Le théâtre judiciaire de la CRIEF a rarement offert un spectacle aussi… paternaliste. Le 7 avril dernier, le Dr Ousmane Kaba, figure tutélaire des finances sous l’ère Conté, a cru bon de dispenser quelques leçons d’âge et de sagesse à un magistrat qui, ironiquement, ne faisait que son travail. L’ancien ministre, dans une envolée dont lui seul a le secret, a tenté de se draper dans une honorabilité d’antan, oubliant peut-être qu’à la barre, les titres s’effacent devant les faits.
Se piquant au jeu de la joute verbale avec un juge Conté visiblement peu impressionné par cette posture de doyen, Kaba a récolté une prompte et cinglante réplique. L’orgueil, cette vieille amie des prétoires, en a pris un coup. Et voilà que Yacouba Conté, loin de se laisser intimider par ce paternalisme de façade, a instruit des poursuites pour un “outrage à magistrat” que même les plus fervents admirateurs de Kaba ont dû mal à nier.
Quelques jours ont suffi pour que la superbe s’effrite. L’ancien député, sentant le vent tourner et les nuages judiciaires s’amonceler, a finalement ravalé sa posture de patriarche offensé. Accompagné de ses conseils, il a présenté des excuses aussi publiques que son altercation avait été théâtrale. Un communiqué larmoyant a circulé, où le Dr Kaba, soudainement humble, reconnaissait des “mots tenus dans l’énervement” qui dépasseraient sa pensée profonde.
“Père de famille” un jour, contrit le lendemain.

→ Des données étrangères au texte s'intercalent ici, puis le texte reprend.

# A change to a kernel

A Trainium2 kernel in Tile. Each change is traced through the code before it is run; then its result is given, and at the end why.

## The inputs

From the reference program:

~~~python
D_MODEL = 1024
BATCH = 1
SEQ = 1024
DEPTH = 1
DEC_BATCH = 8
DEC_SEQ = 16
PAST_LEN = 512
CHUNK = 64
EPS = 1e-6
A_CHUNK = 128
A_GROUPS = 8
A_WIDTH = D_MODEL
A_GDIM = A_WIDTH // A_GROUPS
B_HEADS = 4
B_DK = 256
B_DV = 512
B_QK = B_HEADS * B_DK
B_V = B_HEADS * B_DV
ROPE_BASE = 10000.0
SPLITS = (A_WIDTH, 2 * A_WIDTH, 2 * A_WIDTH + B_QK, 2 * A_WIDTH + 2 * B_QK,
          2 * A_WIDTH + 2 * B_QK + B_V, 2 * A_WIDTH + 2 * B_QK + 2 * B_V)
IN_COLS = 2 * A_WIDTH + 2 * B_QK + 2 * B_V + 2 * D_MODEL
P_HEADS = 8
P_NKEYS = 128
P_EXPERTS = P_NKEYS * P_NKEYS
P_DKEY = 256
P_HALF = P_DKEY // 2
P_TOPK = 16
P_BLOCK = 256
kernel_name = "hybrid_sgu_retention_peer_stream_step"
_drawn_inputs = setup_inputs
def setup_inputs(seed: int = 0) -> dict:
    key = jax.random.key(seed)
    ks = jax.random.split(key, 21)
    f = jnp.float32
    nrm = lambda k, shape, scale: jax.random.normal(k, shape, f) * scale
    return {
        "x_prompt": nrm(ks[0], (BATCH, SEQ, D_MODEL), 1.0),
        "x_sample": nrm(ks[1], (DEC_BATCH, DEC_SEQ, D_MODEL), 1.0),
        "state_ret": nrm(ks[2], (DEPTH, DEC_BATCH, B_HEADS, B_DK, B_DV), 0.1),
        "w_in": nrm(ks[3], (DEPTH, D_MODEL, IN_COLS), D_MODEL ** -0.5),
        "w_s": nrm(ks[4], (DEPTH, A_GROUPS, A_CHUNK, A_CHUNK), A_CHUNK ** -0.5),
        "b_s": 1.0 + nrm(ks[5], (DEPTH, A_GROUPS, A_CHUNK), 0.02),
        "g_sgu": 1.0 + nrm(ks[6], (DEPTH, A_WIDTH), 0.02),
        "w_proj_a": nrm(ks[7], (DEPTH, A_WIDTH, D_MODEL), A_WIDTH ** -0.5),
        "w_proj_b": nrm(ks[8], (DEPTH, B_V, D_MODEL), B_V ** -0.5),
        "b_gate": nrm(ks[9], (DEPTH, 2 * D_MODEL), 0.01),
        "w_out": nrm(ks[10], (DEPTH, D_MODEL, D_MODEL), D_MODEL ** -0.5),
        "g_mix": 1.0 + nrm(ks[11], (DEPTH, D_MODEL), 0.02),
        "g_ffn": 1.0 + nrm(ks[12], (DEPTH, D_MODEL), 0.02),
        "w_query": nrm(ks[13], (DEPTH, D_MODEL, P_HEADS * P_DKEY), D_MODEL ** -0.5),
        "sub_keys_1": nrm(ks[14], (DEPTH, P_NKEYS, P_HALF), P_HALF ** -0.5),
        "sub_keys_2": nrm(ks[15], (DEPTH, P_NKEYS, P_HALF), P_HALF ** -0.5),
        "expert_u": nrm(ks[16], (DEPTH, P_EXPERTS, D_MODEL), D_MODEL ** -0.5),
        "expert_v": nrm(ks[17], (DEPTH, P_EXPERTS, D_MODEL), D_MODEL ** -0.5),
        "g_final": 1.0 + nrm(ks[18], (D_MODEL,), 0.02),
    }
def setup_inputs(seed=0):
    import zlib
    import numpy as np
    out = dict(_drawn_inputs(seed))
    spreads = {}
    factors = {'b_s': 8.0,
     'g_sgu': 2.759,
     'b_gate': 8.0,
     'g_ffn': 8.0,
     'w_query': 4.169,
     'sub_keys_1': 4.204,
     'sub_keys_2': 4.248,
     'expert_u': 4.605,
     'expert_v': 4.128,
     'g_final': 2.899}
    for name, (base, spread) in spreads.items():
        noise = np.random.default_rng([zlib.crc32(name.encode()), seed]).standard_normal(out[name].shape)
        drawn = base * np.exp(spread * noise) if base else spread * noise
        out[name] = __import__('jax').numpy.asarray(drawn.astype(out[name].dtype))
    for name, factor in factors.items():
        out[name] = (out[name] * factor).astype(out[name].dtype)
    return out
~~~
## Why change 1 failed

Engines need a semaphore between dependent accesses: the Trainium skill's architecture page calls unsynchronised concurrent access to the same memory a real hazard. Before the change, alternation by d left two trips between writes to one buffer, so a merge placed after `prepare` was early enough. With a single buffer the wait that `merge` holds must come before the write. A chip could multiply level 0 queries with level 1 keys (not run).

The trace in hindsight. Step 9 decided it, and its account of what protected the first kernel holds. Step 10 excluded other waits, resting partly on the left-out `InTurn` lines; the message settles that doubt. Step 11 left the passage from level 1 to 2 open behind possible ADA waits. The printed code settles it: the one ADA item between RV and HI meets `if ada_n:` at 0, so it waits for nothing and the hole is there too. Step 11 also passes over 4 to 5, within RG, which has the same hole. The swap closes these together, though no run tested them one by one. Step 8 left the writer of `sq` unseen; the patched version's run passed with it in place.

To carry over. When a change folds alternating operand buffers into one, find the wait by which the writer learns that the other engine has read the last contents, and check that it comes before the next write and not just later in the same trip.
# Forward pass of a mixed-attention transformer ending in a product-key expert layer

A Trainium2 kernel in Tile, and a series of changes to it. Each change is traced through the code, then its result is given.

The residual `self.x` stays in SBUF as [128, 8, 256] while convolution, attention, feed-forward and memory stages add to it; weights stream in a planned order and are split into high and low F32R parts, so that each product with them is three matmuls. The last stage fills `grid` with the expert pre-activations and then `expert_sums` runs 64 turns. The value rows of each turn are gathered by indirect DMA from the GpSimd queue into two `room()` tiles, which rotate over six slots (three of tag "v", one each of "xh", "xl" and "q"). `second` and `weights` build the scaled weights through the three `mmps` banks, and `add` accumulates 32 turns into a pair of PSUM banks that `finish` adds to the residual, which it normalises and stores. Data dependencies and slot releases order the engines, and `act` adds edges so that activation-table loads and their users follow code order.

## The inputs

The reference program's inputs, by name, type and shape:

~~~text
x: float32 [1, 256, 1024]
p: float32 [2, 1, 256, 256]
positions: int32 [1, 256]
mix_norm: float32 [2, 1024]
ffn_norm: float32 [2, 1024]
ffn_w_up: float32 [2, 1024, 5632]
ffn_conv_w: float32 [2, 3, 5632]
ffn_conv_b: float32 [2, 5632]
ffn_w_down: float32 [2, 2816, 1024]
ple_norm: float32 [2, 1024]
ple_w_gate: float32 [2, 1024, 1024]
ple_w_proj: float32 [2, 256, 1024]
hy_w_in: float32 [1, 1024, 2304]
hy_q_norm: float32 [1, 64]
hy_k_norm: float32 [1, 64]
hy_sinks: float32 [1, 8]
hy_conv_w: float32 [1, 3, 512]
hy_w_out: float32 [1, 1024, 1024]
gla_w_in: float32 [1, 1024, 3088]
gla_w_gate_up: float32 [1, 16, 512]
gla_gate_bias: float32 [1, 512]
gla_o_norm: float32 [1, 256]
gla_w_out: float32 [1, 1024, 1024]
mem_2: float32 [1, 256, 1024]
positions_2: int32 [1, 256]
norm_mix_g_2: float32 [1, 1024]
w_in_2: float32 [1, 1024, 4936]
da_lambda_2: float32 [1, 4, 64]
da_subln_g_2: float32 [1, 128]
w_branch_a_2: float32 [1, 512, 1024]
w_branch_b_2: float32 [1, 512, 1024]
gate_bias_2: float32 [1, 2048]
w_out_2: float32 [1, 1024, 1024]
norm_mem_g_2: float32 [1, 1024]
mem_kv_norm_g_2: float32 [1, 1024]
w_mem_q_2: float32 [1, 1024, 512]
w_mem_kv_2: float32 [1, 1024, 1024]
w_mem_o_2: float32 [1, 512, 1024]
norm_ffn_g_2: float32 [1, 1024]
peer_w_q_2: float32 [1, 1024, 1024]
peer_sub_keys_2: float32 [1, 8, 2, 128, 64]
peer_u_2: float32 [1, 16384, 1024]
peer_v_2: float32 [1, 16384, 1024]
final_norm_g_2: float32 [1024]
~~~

Ousmane Kaba a même pris la peine de magnifier le corps judiciaire, ce “troisième pouvoir de toute démocratie”, lui qui, quelques jours auparavant, semblait le considérer comme une tribune pour ses envolées personnelles. On retiendra la précision de son mea culpa, visant nommément le président de la chambre et la CRIEF, comme si l’ampleur de l’offense nécessitait des circonvolutions oratoires dignes d’un plaidoyer.
Reste à savoir si ces excuses tardives auront l’effet escompté sur la justice, qui attend toujours le Dr Kaba à la barre le 26 mai pour le délibéré d’une affaire de pêche pour le moins… litigieuse. En attendant, on imagine le président Conté, impassible, prendre acte de cette volte-face, se demandant sans doute si ce soudain accès d’humilité est une conversion sincère ou une simple tactique de procédure. À la CRIEF, le spectacle continue, et le rôle du “père de famille” semble avoir trouvé un nouvel acte, celui de l’accusé contrit.